What to produce: Only one stretch of the data below should be repeated: the lines from the line containing "By hand: fetch" through the line containing "9. Does another", inclusive, exactly as they are.

Task input:
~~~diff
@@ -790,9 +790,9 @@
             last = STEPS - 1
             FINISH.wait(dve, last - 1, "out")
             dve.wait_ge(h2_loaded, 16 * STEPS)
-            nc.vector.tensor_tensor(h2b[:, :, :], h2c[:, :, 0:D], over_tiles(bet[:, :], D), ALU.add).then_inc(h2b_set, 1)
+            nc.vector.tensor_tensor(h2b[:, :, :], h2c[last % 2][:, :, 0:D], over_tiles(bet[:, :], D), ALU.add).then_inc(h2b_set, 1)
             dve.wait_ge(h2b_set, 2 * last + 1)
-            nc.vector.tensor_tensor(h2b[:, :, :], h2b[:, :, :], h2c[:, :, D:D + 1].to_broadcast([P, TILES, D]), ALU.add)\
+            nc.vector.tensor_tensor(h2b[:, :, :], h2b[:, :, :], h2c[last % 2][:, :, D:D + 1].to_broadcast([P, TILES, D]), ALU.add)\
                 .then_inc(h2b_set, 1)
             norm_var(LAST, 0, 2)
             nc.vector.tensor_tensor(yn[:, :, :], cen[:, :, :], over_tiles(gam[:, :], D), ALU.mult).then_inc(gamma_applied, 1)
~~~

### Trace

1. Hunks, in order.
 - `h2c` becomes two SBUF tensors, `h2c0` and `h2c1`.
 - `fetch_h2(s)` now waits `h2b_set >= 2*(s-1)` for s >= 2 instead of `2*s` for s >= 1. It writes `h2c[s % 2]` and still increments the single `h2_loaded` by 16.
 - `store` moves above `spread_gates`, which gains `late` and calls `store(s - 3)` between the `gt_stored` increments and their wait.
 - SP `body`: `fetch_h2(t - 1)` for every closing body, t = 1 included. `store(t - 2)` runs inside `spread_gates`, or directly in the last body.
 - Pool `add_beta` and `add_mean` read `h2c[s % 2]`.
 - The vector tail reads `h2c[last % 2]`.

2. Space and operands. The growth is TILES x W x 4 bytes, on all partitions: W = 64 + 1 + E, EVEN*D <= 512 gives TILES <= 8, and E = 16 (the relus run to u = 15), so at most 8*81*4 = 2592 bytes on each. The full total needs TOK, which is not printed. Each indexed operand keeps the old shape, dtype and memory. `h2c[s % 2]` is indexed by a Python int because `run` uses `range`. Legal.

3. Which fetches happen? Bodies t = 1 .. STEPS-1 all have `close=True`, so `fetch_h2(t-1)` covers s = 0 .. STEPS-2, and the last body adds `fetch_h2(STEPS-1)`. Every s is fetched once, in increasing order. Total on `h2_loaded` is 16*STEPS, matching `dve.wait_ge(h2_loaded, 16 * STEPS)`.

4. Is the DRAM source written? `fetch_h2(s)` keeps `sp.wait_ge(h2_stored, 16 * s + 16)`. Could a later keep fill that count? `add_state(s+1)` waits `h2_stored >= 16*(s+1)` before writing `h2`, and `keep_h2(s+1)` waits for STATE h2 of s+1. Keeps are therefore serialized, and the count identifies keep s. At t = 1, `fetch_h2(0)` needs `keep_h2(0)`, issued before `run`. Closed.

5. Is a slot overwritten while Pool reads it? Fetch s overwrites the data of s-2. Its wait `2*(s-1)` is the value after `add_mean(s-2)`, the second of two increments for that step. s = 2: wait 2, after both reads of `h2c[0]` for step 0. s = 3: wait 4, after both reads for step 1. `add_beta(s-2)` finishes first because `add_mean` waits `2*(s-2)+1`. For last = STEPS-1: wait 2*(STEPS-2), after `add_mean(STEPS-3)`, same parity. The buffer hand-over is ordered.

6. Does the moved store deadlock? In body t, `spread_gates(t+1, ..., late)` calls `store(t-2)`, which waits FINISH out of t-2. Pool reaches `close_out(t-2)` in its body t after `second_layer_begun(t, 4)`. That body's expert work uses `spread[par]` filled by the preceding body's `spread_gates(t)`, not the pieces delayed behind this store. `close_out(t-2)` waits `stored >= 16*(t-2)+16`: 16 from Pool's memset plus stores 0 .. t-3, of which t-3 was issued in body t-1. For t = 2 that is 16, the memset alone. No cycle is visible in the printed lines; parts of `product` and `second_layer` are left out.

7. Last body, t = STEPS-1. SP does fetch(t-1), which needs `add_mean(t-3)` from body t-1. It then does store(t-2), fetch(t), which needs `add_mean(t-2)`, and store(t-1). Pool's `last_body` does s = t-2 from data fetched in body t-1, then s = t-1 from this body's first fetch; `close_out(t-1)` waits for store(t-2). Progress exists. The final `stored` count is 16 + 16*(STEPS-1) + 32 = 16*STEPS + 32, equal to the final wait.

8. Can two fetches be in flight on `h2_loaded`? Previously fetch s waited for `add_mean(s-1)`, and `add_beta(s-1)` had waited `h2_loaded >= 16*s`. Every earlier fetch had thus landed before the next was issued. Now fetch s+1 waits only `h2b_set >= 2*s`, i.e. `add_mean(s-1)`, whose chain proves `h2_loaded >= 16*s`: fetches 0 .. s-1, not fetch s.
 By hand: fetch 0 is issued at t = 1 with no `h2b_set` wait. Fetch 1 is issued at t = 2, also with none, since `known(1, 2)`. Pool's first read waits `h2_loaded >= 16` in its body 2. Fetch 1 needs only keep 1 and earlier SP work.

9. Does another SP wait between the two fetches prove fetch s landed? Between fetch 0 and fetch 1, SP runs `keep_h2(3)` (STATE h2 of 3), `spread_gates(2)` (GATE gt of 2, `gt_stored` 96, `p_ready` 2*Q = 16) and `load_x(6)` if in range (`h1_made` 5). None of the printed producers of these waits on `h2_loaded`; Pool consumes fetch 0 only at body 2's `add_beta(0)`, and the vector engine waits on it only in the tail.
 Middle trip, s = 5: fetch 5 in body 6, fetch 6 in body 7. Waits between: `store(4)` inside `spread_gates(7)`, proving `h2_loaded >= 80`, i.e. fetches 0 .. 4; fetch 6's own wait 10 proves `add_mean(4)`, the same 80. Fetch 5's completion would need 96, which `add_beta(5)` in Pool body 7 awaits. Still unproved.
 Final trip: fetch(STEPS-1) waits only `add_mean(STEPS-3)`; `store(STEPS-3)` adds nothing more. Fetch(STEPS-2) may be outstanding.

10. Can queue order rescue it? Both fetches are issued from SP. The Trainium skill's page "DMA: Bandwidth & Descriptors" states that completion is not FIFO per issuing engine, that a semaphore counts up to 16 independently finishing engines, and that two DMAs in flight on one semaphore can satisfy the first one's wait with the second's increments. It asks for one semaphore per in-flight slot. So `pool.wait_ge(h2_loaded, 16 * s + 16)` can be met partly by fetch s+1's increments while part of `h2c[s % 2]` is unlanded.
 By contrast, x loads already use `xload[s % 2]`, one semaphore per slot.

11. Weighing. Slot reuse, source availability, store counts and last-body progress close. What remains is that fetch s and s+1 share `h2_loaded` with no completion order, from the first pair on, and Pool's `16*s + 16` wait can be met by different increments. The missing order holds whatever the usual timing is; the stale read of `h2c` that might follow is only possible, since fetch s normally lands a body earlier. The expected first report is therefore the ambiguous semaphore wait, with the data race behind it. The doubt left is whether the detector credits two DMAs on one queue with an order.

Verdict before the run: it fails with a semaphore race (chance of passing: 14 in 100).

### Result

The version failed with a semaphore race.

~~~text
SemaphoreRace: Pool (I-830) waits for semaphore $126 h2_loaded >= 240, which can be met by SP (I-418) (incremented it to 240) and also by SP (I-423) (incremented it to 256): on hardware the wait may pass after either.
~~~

Result of this task:
 By hand: fetch 0 is issued at t = 1 with no `h2b_set` wait. Fetch 1 is issued at t = 2, also with none, since `known(1, 2)`. Pool's first read waits `h2_loaded >= 16` in its body 2. Fetch 1 needs only keep 1 and earlier SP work.

9. Does another SP wait between the two fetches prove fetch s landed? Between fetch 0 and fetch 1, SP runs `keep_h2(3)` (STATE h2 of 3), `spread_gates(2)` (GATE gt of 2, `gt_stored` 96, `p_ready` 2*Q = 16) and `load_x(6)` if in range (`h1_made` 5). None of the printed producers of these waits on `h2_loaded`; Pool consumes fetch 0 only at body 2's `add_beta(0)`, and the vector engine waits on it only in the tail.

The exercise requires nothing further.